Lorsqu’il part à l’étranger, ses missions sont souvent de courte durée, ne dépassant généralement pas 15 jours. Shelby est payé entre 600 et 800 dollars par jour. Mais ces opportunités ne sont pas régulières et il peut passer plusieurs mois sans exercer. "Pendant la pandémie de Covid-19, je n'ai pas travaillé de l'année, ni en Tunisie, ni à l'étranger. C'était pourtant une année qui s'annonçait bien”, déplore le quarantenaire qui avait de nombreuses missions prévues partout dans le monde. Quatre jours avant son départ, l’aéroport de Tunis-Carthage ferme, le bloquant en Tunisie.

“Je n’avais aucune visibilité et j’ai dû vendre quelques oliviers pour pouvoir subvenir à mes besoins et à ceux de ma famille”, raconte-t-il. 

Voici un aperçu de ses sorties et entrées d’argent mensuelles :

Shelby est marié et père d’un enfant. Il réside à Sousse avec sa famille et paye un loyer de 750 dinars pour son appartement. “ Les revenus instables et irréguliers sont particulièrement difficiles à gérer quand on a un enfant à charge”, commente-t-il. 

“Je n’ai pas de carte professionnelle, ce qui rend les choses plus compliquées”, explique Shelby en évoquant le travail de terrain et la reconnaissance du statut. Depuis plusieurs années, le reporter a tenté à plusieurs reprises d’obtenir ce document, mais toutes ses demandes ont été rejetées. “C’est frustrant de ne pas être reconnu pour le travail que je fais, il n’y a que les diplômes qui comptent”, se lamente-t-il. 

Après avoir redoublé son année de baccalauréat, sans pouvoir l’obtenir, Shelby a décidé de se lancer directement dans la vie professionnelle. “Je n'ai pas de diplôme universitaire et c'est ce qui m'empêche d'obtenir ma carte de presse”, dénonce-t-il. Il estime que son expérience devrait être suffisante pour prouver sa compétence en tant que journaliste. 

“J’ai des reportages qui ont été finalistes dans des compétitions internationales. Pour l’administration tunisienne, cela ne vaut rien”. 

Voici le détail de ses dépenses et revenus mensuels :

Zone grise : 

Bien que passionné par son travail, Shelby déplore le manque de reconnaissance légale et de son travail, ce qui lui pose parfois problème. Cette absence de reconnaissance le prive notamment de sécurité sociale, surtout que Shelby paie en moyenne 600 dinars de frais médicaux par mois. En plus de prendre en charge les dépenses de santé de certains proches, il souffre lui-même de SSPT (Syndrome de stress post-traumatique). “Avec toutes les choses que j’ai vu sur terrain, je consulte et j’ai des médicaments que je dois acheter chaque mois.” 

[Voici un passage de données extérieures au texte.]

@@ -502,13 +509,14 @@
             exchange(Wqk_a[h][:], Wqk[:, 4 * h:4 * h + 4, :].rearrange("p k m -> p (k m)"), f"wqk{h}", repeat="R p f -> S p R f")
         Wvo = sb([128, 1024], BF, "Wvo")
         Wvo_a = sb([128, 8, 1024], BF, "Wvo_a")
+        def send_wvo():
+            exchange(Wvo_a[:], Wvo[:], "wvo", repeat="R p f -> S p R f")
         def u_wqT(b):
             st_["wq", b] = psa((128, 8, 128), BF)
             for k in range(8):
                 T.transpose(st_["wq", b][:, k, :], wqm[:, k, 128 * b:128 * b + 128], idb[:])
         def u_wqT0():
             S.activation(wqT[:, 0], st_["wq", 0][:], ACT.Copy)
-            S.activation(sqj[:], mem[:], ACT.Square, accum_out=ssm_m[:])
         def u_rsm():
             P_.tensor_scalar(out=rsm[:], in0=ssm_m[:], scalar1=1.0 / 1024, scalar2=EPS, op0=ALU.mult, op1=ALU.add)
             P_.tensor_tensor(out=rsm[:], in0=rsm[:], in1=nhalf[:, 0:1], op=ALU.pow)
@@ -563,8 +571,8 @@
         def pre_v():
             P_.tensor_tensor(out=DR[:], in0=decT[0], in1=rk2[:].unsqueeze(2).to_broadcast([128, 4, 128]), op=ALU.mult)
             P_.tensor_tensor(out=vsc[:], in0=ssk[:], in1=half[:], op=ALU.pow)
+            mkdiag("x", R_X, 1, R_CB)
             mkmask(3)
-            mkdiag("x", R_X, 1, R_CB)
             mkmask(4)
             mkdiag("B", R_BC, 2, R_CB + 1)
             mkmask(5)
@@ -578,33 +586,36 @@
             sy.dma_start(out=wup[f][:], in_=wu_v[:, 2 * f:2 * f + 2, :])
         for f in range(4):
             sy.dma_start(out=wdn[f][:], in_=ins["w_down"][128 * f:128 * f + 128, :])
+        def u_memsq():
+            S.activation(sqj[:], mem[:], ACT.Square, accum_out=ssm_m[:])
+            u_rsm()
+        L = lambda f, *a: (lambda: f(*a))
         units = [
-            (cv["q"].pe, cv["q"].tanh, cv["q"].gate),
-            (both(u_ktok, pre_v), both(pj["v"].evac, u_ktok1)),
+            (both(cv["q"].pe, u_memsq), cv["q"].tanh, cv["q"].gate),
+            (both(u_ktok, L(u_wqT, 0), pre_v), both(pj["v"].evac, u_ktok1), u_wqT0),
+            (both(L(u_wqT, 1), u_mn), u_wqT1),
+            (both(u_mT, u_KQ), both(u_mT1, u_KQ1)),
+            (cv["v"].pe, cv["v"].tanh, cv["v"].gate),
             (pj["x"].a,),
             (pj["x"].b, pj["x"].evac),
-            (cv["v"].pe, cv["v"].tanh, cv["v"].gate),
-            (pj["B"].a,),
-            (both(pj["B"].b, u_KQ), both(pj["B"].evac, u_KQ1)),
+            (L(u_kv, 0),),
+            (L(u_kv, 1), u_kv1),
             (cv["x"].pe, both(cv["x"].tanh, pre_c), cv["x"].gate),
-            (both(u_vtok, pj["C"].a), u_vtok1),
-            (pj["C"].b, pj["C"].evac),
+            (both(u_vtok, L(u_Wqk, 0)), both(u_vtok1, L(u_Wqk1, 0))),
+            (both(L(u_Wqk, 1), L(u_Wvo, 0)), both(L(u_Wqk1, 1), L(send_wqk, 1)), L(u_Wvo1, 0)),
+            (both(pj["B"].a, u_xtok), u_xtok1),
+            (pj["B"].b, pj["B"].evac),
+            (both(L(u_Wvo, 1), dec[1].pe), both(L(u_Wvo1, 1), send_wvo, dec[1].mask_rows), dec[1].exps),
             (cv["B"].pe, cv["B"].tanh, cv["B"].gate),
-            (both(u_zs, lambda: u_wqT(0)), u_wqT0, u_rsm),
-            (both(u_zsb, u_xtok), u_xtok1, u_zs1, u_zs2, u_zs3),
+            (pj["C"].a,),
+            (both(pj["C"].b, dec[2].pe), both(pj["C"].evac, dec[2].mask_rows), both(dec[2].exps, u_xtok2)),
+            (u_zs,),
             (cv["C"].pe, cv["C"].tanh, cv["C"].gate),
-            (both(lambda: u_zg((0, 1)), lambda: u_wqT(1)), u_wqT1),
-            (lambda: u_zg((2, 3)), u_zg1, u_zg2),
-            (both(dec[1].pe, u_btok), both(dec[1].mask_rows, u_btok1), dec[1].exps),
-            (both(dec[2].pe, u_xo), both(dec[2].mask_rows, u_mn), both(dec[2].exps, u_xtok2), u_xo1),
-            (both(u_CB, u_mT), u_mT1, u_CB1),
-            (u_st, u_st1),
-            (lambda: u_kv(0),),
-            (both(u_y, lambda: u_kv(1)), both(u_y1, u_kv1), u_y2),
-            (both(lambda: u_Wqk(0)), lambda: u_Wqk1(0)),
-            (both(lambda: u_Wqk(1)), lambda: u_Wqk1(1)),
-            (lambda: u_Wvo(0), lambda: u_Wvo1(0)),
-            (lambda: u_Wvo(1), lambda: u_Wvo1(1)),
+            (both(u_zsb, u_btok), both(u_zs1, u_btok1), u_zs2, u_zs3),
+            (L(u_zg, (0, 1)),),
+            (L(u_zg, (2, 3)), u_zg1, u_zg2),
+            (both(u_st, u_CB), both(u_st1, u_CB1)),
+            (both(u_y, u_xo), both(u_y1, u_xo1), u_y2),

Le travail de Shelby l'amène parfois en effet vers des zones à risque. "J'ai passé un mois en Turquie après le tremblement de terre. Ces choses-là vous imprègnent, c'est inévitable", explique-t-il.

En plus de la prise en charge de ses frais médicaux, l’absence de statut le dérange notamment lorsqu’il a affaire aux forces de l’ordre en Tunisie : 

“Je me sens impuissant, quand je me retrouve devant les policiers une caméra à la main et sans carte de presse". 

Futur

“Si mon présent n’est pas clair, que dire du futur ?”, s’interroge Shelby. Même si Shelby aime son travail, son instabilité au quotidien et les charges auxquelles il doit subvenir lui pèsent lourdement. Le reporter aimerait s’assurer une stabilité financière et espère un jour que sa profession soit reconnue à sa juste valeur.